Winter, EnableUs Community

[skeptical] Alright, but I think the bit providers still underrate is the offer. In a candidate-short market, why are we still seeing ads that demand everything and reveal nothing? No pay, no supervision details, no hours, no clue whether shifts are stable.

Will, EnableUs Community

This is one of my biggest bugbears. Pay transparency matters. If the role is under SCHADS, say the classification and give the range. As of 1 July 2025, those rates lifted by 3.5%. So if you're still posting vague lines like "competitive salary," you're missing a real differentiator.
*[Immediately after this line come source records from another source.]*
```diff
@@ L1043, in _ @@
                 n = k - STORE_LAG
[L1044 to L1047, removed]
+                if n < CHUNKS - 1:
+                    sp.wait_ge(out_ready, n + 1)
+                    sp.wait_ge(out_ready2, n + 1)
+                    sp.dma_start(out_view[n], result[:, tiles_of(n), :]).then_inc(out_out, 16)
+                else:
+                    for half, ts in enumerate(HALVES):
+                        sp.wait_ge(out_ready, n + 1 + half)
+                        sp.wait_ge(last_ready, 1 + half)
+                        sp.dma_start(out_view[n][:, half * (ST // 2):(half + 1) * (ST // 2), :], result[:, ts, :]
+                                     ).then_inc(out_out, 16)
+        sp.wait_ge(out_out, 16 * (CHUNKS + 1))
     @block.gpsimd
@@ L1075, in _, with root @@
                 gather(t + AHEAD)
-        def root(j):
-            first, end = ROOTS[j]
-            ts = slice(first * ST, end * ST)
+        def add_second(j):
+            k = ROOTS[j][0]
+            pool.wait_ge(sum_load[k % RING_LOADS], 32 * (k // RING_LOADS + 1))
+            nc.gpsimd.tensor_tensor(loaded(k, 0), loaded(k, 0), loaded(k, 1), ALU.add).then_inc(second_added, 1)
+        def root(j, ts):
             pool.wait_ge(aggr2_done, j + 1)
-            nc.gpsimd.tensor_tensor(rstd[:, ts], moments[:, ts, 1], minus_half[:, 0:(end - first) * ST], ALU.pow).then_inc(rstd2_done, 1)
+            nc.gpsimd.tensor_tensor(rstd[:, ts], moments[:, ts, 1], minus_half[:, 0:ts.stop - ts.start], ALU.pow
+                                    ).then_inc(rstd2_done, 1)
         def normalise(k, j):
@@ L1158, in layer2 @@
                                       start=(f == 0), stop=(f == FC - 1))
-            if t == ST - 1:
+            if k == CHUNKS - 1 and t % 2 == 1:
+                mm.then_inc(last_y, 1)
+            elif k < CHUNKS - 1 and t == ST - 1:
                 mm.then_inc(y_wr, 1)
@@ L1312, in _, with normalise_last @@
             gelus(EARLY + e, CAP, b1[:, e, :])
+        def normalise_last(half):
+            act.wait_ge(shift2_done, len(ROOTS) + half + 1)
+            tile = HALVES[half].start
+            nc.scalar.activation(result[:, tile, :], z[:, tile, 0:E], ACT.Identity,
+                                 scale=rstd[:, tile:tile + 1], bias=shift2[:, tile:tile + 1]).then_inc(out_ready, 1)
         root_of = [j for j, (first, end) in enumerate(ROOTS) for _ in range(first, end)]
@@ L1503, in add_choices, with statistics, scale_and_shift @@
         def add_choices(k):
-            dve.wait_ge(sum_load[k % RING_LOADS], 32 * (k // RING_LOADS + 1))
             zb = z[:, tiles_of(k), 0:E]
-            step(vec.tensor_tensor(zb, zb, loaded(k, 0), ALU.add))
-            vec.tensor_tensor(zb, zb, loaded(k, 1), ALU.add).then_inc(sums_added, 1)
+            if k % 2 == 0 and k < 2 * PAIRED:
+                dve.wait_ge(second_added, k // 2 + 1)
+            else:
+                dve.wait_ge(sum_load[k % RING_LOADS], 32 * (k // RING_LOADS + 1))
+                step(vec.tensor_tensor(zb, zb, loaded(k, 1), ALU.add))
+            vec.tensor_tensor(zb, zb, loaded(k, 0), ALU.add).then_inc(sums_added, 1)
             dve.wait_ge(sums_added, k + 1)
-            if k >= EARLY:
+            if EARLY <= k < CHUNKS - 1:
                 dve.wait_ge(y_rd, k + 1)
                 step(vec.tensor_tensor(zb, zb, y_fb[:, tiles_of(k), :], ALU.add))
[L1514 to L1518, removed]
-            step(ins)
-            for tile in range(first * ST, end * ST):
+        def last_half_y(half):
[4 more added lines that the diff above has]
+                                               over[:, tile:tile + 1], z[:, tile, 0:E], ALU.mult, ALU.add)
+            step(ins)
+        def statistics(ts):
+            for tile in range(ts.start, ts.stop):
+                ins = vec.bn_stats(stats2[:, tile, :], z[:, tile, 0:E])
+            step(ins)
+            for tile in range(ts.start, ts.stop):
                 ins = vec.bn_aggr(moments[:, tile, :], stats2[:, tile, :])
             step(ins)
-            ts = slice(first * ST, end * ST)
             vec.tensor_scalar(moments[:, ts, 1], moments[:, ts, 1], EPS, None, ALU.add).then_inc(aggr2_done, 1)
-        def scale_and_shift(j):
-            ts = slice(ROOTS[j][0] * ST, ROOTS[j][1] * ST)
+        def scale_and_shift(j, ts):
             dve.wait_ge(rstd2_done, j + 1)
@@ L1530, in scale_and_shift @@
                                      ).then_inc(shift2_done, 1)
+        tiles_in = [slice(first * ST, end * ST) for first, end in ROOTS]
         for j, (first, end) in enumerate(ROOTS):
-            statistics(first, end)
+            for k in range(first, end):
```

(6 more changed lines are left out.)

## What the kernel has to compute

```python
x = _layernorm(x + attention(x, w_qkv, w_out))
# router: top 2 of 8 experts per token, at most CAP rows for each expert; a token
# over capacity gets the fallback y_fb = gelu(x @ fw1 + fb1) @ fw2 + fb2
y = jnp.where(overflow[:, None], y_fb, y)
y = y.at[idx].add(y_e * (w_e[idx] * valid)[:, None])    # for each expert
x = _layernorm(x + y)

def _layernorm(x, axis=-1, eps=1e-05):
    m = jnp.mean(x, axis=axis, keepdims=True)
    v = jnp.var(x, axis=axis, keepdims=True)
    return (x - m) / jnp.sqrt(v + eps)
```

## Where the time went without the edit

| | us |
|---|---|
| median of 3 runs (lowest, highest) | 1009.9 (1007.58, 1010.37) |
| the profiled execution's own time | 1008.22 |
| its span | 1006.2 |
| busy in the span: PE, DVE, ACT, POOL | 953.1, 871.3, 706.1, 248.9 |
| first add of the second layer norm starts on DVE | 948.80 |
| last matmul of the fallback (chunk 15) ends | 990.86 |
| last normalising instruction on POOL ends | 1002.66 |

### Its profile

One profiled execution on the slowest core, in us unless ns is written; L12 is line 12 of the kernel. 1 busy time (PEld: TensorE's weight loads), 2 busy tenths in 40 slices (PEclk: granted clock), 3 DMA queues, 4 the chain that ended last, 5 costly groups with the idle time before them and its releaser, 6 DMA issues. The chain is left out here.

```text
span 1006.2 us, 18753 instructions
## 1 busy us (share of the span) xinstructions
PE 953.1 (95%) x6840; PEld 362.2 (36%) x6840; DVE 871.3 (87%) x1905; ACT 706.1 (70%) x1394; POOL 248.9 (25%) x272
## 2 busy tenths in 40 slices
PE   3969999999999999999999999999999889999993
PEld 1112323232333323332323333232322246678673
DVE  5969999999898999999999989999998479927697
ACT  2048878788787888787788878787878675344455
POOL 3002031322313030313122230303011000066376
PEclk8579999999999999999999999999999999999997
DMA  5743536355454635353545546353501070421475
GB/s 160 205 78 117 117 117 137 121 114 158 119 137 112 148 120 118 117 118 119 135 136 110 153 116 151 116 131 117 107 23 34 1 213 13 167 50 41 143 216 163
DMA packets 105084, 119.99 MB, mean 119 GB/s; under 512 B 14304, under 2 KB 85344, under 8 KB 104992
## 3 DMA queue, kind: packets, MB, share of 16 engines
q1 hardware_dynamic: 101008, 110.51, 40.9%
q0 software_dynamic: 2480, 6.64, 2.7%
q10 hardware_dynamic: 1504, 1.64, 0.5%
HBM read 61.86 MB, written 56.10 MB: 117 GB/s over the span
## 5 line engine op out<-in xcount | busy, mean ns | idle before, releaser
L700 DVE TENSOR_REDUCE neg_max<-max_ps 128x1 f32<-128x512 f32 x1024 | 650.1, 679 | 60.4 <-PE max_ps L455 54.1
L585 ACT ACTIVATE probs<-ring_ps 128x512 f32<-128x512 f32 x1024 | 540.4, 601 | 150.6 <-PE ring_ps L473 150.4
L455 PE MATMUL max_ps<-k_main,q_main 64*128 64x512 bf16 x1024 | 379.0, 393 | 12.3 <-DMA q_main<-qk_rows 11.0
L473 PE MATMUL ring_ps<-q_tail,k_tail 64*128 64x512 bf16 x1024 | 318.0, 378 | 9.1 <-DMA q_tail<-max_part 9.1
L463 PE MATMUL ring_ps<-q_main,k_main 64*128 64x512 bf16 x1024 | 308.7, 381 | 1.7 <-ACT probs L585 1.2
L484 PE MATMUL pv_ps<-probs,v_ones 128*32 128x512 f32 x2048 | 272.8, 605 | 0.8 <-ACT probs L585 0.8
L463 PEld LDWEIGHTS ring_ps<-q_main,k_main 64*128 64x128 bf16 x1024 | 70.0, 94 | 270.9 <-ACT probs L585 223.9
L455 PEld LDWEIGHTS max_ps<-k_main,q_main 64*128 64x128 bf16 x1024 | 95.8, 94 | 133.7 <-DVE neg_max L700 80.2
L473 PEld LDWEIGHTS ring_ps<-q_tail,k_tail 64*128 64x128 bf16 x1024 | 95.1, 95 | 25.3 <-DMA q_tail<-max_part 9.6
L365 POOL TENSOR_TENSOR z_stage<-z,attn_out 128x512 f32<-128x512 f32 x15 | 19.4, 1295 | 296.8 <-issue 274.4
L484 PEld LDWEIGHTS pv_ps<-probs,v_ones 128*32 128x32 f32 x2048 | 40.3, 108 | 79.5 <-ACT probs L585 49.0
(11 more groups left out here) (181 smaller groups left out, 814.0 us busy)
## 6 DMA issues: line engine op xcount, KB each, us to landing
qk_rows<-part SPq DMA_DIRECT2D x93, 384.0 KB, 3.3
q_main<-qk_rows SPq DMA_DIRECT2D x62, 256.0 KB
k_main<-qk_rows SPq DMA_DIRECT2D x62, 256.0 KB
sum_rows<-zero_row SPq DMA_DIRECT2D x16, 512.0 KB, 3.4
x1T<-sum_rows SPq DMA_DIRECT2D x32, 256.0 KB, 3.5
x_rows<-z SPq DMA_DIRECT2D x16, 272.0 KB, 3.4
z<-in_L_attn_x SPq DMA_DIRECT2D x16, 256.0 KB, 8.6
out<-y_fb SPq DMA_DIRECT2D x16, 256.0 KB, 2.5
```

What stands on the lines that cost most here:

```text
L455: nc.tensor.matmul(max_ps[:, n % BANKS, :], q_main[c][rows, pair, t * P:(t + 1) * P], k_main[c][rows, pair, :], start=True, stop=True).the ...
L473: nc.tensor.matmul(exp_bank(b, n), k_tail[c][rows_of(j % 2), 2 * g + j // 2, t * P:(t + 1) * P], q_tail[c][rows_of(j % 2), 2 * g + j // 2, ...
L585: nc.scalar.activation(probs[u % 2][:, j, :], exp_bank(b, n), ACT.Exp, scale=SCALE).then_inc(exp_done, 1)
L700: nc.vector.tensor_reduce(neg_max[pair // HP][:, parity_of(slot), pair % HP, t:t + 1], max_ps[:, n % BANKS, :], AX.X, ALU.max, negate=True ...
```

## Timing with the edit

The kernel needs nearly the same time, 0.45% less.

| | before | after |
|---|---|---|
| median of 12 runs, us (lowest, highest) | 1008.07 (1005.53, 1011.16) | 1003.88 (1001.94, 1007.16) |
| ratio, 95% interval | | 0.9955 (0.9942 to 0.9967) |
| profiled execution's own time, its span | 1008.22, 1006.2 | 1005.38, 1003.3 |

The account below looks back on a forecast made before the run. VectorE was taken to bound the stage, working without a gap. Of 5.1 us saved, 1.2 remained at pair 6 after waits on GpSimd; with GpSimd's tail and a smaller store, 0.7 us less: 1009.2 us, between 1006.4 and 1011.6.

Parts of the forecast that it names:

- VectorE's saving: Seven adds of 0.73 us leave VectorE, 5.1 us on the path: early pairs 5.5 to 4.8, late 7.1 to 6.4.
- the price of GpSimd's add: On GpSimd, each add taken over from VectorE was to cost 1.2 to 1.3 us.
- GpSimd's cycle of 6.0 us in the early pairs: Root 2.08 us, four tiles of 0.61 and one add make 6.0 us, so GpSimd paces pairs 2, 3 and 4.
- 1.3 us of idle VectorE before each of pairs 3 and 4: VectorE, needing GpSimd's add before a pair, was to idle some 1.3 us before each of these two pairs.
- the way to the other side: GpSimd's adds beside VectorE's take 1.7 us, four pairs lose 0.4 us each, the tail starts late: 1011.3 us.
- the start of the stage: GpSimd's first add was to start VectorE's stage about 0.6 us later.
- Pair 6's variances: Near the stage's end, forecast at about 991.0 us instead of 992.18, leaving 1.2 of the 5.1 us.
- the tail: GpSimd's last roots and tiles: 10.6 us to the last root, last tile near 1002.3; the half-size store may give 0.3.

Winter, EnableUs Community

That "1 July 2025, 3.5%" detail is one candidates notice. It says you've done your homework and you respect their time. Same with specific benefits: regular supervision, flexible scheduling, consistent hours, study support, professional development. Don't make people guess whether the job will actually sustain them.

Will, EnableUs Community

And make the application process clean. Ask for a CV no longer than two pages, maybe a short cover letter, or better -- one targeted question. Something like: "What does person-centred support mean in practice?" That question does two jobs. It filters out people who didn't read the ad, and it gives you an early values signal.

Winter, EnableUs Community

[questioning tone] So let me try to say it back. A better ad doesn't just attract more candidates. It reduces noise. Because if you've described morning personal care, community participation, psychosocial support, the pay range, and one values question, the wrong-fit applicant is more likely to opt out before they hit send.

Will, EnableUs Community

Almost -- not just wrong-fit applicants. It also gives the RIGHT people permission to opt in. The experienced worker who was on the fence sees a serious ad, sees the specifics, sees the support on offer, and thinks, "Okay... this place knows what the role actually is."

Winter, EnableUs Community

[softly] And that's the part I keep coming back to. A job ad is never just recruitment copy. It's a little moral document. It tells people whether your organisation sees support work as a checklist... or as skilled, relational, human work carried out by people worth speaking to properly.